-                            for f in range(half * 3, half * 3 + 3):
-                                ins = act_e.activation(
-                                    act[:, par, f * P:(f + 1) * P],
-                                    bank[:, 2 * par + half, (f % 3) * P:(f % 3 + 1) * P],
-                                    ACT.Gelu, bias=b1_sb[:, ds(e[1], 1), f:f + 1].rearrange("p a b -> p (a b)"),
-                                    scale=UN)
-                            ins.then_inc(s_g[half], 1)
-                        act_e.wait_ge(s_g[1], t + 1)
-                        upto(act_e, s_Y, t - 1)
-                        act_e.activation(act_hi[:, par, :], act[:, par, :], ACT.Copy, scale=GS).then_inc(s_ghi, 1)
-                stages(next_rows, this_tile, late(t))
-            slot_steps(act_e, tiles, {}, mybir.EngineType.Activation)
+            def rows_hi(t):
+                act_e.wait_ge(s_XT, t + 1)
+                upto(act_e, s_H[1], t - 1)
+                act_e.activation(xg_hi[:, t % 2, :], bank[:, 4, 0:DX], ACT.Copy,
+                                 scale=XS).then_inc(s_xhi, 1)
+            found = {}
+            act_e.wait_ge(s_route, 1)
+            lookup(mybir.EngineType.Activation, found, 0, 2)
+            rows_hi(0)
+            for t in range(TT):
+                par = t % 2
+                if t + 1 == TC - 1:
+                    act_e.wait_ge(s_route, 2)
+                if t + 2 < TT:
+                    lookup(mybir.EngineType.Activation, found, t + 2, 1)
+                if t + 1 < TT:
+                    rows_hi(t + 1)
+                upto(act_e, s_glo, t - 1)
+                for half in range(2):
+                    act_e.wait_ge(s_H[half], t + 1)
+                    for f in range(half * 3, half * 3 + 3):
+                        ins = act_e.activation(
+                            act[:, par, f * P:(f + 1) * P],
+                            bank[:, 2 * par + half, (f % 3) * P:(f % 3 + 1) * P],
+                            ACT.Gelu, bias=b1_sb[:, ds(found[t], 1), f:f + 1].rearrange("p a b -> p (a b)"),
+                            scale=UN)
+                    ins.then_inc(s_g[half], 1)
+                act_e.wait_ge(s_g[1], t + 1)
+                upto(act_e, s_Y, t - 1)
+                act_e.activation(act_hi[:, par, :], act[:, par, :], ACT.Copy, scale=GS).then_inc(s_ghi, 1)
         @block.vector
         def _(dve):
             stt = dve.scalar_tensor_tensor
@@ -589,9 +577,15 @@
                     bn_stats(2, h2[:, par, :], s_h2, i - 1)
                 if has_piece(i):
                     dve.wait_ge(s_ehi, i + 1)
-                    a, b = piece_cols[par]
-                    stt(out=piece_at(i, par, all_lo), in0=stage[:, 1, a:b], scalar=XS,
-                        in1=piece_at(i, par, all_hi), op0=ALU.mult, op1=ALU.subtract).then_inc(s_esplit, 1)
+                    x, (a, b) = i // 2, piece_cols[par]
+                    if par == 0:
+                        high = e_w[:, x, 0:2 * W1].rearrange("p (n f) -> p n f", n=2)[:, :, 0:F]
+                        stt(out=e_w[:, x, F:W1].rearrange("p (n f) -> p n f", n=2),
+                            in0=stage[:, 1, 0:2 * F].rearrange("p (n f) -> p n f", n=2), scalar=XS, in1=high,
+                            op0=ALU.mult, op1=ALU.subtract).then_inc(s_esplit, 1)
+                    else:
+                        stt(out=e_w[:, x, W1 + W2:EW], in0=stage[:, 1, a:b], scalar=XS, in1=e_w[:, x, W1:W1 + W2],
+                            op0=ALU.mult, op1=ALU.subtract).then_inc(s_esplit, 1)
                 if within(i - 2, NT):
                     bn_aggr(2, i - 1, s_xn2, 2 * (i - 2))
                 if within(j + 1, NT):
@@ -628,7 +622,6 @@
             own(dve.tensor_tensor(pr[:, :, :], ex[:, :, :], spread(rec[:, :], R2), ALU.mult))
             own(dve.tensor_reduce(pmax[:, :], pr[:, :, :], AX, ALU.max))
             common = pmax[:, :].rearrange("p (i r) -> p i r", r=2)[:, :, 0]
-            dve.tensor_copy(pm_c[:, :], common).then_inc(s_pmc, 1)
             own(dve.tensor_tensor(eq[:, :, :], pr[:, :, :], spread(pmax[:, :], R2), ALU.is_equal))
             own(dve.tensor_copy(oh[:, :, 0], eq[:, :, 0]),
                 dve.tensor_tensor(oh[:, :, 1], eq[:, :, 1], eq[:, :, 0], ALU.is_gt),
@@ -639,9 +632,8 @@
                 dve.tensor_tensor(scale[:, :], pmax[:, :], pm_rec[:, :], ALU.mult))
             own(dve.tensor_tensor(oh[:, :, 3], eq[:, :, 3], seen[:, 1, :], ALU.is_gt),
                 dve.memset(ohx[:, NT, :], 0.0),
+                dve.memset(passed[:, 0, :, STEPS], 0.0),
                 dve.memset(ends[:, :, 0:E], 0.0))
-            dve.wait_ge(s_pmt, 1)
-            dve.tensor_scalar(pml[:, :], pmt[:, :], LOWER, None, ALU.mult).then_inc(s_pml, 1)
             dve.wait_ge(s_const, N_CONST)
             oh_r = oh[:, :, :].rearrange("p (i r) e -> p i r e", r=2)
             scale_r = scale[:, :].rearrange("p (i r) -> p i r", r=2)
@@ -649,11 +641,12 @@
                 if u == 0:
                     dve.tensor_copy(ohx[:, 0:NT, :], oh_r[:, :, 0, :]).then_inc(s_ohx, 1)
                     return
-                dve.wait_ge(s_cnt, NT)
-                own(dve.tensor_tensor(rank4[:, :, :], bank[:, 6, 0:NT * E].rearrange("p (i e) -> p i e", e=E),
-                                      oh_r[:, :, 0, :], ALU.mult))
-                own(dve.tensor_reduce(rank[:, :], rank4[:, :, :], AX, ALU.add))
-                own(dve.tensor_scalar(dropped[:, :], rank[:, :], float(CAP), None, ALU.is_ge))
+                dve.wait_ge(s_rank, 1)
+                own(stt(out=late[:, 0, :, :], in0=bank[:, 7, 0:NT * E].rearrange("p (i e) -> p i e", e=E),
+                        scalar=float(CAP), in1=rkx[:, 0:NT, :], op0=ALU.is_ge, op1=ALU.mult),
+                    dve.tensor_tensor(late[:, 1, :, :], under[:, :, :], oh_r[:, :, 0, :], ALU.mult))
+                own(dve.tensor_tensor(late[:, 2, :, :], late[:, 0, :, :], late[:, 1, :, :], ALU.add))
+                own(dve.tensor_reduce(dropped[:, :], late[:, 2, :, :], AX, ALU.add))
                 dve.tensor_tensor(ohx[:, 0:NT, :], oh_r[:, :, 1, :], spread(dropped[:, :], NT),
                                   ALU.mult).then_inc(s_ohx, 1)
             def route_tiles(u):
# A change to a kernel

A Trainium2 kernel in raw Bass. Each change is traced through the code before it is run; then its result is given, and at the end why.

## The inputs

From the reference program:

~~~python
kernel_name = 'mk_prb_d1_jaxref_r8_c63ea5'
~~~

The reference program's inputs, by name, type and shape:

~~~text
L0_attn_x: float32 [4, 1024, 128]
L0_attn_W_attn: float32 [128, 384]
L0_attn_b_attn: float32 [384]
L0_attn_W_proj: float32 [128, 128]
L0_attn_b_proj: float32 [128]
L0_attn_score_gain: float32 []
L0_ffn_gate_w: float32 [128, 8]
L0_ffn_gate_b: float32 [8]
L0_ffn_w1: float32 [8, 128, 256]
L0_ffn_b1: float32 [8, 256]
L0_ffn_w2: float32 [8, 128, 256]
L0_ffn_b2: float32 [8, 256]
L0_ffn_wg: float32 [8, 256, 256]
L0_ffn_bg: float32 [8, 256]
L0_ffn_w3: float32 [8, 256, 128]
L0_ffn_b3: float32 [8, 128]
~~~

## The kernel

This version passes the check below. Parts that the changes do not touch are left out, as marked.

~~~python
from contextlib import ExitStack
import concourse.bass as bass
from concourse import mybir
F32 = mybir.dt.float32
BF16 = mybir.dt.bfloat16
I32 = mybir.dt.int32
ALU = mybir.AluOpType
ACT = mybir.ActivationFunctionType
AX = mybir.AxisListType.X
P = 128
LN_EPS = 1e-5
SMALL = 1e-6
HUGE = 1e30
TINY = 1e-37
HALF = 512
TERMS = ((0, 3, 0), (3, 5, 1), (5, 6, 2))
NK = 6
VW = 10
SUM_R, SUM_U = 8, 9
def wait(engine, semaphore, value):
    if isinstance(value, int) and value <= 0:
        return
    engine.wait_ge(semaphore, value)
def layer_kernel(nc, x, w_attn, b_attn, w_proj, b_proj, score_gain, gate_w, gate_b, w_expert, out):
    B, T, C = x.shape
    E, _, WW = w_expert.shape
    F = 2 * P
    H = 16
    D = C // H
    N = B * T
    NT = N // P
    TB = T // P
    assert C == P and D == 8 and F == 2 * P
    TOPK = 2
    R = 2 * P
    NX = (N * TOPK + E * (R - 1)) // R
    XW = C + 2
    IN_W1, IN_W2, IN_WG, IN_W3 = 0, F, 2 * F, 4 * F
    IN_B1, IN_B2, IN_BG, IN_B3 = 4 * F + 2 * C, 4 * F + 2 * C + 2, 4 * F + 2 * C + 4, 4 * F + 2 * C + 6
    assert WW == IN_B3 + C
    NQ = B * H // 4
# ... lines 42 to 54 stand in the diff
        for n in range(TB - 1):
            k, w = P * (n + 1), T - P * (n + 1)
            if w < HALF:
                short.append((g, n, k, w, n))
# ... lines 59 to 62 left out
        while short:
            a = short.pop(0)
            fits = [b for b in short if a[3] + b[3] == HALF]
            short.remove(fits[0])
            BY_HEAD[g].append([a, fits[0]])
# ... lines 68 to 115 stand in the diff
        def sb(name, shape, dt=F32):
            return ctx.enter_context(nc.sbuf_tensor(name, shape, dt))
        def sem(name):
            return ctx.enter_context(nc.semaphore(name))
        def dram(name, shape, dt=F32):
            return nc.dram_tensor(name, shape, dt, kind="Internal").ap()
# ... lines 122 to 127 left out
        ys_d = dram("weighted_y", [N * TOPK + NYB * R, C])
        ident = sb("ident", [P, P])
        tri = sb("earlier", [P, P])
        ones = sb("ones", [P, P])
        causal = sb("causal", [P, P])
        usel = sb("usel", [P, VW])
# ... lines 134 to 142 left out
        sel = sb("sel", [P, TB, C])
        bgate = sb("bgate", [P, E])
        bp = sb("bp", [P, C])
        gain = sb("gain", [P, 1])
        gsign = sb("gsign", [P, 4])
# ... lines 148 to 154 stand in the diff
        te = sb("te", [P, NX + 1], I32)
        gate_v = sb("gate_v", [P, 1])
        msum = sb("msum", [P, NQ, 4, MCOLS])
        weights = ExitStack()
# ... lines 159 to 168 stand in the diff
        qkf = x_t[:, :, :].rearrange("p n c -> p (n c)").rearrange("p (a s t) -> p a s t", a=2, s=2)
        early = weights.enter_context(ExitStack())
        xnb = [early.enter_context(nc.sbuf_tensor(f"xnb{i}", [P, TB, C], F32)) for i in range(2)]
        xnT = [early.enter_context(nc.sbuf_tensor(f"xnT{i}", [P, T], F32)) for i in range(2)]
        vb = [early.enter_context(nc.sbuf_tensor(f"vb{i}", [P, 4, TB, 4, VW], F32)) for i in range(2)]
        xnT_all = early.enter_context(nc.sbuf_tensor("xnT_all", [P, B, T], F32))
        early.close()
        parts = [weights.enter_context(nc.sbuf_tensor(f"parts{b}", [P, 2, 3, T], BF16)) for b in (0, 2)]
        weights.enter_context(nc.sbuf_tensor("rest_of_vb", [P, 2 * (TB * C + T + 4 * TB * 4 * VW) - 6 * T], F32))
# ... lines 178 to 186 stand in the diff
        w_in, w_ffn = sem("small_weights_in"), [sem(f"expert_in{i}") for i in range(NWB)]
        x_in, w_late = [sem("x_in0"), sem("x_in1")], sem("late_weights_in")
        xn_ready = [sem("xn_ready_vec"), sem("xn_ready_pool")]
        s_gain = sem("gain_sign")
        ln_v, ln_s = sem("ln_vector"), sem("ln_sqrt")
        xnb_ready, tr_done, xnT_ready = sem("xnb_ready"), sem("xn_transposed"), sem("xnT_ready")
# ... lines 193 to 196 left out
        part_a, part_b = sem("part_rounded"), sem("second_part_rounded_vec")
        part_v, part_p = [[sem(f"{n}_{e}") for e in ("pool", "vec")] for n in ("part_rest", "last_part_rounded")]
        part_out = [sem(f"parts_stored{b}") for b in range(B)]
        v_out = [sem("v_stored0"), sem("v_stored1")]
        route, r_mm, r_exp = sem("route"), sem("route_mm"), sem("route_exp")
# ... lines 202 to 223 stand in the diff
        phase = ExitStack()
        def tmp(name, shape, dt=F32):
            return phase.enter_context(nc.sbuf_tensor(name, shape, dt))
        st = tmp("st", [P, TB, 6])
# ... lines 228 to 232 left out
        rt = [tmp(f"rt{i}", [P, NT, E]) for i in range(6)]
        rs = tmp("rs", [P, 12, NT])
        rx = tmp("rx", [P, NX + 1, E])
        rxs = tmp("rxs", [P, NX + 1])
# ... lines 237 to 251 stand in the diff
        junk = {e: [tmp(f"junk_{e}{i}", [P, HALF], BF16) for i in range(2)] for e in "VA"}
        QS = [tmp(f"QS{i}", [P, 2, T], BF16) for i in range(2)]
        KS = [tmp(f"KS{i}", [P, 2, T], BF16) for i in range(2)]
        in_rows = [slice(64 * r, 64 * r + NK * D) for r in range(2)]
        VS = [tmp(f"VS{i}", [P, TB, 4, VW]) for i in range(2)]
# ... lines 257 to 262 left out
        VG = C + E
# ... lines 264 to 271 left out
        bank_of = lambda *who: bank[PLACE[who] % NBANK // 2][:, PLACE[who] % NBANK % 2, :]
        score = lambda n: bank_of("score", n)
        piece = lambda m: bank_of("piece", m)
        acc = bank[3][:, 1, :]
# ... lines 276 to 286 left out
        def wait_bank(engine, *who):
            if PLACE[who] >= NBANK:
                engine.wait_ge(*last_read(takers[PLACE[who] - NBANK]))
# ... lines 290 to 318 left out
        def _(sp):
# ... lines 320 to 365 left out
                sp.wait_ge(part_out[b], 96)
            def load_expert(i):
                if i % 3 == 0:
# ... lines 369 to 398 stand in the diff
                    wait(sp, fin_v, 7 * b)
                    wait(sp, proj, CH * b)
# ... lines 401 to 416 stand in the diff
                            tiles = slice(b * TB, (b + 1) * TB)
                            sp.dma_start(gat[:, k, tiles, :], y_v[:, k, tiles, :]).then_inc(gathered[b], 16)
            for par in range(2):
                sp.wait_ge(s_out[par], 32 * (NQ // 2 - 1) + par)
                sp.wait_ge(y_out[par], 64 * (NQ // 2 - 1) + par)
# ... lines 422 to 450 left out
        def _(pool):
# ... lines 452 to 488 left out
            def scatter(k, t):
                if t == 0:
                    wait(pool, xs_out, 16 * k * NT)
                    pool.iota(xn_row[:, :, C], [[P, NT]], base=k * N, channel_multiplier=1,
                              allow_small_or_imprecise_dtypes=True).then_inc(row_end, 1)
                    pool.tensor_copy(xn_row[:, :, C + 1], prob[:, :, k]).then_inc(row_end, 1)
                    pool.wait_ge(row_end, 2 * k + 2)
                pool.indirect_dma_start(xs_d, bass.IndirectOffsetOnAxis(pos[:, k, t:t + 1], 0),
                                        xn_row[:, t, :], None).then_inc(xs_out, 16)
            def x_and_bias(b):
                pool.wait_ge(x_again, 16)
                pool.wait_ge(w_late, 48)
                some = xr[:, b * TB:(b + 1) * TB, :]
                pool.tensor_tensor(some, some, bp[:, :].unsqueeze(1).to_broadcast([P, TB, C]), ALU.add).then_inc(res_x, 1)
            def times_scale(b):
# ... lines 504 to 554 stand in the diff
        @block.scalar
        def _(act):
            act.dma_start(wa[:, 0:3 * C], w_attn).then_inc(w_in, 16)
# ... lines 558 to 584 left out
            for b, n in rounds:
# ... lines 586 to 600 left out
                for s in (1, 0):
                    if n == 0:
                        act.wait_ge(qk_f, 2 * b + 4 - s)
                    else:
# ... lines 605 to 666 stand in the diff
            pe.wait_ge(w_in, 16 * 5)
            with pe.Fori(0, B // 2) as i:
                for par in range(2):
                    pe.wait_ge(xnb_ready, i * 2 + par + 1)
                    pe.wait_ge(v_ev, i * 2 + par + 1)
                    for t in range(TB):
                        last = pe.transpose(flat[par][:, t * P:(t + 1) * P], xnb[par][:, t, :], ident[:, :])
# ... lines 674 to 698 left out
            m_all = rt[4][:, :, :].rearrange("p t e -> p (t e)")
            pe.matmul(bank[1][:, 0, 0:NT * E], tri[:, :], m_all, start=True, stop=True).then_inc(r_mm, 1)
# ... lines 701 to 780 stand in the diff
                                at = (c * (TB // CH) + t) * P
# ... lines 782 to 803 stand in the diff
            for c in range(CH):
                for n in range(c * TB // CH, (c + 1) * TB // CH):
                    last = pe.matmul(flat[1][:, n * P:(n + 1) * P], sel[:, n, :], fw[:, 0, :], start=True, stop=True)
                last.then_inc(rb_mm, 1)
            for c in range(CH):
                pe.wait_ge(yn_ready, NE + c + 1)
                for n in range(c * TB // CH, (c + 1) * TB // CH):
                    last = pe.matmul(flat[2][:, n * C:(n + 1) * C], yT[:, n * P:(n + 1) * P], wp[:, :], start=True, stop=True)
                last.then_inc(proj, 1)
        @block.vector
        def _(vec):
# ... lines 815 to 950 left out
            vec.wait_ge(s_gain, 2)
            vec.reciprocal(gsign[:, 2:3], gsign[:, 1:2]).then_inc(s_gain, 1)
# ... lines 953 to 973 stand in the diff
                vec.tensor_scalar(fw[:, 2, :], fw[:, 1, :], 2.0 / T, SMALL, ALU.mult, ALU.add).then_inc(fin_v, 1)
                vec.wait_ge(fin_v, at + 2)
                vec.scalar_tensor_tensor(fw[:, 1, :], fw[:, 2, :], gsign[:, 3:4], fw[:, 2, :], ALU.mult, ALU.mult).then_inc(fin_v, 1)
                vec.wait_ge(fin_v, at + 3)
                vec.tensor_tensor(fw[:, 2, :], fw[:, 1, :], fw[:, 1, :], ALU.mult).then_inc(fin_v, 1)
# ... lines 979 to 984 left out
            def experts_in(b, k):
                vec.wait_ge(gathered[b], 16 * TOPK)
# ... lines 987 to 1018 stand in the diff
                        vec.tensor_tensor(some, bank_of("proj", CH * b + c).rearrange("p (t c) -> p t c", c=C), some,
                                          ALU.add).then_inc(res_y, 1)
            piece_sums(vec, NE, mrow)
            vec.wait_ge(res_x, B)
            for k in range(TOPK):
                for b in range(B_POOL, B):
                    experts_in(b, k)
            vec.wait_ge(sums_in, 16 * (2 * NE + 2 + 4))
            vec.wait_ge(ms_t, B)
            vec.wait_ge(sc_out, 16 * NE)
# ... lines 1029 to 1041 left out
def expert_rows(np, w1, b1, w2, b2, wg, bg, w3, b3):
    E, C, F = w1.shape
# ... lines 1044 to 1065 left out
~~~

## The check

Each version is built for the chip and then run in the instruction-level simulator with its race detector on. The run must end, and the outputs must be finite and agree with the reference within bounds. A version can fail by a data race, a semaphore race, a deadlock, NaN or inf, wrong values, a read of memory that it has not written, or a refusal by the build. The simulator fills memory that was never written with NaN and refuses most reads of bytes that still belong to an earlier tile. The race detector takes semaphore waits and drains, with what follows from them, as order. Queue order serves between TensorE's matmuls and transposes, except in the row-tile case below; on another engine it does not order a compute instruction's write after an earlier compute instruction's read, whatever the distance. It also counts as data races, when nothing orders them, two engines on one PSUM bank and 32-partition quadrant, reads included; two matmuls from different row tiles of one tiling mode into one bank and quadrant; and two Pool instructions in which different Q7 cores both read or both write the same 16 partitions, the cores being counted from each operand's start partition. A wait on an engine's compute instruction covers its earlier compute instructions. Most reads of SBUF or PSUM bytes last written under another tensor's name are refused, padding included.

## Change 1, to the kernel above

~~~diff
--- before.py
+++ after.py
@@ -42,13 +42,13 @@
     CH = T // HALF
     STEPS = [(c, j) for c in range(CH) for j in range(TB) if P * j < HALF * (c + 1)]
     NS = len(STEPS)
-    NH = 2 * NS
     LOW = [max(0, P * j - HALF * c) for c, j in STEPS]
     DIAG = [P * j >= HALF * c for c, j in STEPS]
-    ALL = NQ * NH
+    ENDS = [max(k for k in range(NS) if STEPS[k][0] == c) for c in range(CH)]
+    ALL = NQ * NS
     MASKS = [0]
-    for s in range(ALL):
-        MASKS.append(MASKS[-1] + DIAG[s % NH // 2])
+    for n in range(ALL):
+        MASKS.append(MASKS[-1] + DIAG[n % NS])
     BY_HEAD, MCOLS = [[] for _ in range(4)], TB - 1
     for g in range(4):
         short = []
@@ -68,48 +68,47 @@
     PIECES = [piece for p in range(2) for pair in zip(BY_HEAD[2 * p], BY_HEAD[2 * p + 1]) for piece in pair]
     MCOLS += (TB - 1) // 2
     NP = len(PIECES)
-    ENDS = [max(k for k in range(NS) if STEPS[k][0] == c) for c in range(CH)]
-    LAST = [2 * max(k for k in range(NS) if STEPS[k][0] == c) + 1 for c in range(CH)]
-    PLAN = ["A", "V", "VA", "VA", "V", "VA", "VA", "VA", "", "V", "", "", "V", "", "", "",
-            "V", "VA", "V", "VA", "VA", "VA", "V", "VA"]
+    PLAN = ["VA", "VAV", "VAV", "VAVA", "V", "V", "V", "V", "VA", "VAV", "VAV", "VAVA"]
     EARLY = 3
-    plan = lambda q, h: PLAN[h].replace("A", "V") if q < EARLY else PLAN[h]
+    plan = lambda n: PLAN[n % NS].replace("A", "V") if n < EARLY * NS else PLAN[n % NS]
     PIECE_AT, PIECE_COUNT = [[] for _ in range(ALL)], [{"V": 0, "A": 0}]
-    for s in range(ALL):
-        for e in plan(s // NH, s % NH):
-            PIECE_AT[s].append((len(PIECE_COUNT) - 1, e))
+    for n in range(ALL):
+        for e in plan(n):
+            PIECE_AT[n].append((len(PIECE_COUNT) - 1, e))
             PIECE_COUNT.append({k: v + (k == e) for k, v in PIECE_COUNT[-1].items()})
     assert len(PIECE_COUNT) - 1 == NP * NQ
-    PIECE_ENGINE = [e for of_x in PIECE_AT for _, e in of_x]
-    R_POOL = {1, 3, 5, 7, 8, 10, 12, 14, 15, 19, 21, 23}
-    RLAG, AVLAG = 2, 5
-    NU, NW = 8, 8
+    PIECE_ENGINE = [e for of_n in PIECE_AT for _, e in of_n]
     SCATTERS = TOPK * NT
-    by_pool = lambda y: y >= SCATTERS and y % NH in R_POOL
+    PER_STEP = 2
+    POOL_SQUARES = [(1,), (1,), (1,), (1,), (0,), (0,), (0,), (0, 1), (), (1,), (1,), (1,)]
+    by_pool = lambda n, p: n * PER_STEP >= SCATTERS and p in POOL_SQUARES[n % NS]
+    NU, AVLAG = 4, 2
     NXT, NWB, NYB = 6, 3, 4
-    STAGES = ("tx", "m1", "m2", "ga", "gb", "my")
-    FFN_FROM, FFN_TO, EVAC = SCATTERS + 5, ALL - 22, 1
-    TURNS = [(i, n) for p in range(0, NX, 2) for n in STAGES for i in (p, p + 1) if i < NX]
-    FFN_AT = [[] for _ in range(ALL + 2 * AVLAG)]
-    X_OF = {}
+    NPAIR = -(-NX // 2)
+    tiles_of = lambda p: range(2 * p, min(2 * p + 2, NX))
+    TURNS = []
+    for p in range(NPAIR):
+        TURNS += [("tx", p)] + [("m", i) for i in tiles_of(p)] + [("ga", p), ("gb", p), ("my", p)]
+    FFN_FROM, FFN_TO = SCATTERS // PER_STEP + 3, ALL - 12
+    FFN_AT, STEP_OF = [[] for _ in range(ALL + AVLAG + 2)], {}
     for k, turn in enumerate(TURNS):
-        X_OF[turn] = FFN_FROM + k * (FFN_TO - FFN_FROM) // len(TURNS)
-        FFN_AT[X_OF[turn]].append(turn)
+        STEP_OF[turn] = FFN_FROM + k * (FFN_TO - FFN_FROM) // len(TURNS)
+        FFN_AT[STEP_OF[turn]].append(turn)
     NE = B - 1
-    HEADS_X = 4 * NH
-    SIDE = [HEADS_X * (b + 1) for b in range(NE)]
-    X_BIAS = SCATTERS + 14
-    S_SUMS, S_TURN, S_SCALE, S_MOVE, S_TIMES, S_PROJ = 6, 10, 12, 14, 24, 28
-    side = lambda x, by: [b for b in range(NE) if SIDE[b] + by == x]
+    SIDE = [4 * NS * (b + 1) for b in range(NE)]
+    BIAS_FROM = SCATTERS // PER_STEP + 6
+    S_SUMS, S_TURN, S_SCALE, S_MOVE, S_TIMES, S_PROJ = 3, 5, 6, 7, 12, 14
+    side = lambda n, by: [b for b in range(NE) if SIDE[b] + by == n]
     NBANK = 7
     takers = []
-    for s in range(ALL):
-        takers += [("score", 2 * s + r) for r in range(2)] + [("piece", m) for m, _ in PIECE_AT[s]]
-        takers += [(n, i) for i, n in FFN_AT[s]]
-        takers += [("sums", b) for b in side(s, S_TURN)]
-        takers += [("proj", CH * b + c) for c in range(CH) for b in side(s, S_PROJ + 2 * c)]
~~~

TASK TO COMPLETE
Where a line of the data contains "TOPK", copy that line.

SOLUTION FOR THIS EXERCISE
    TOPK = 2
    NX = (N * TOPK + E * (R - 1)) // R
        ys_d = dram("weighted_y", [N * TOPK + NYB * R, C])
                vec.wait_ge(gathered[b], 16 * TOPK)
            for k in range(TOPK):
     SCATTERS = TOPK * NT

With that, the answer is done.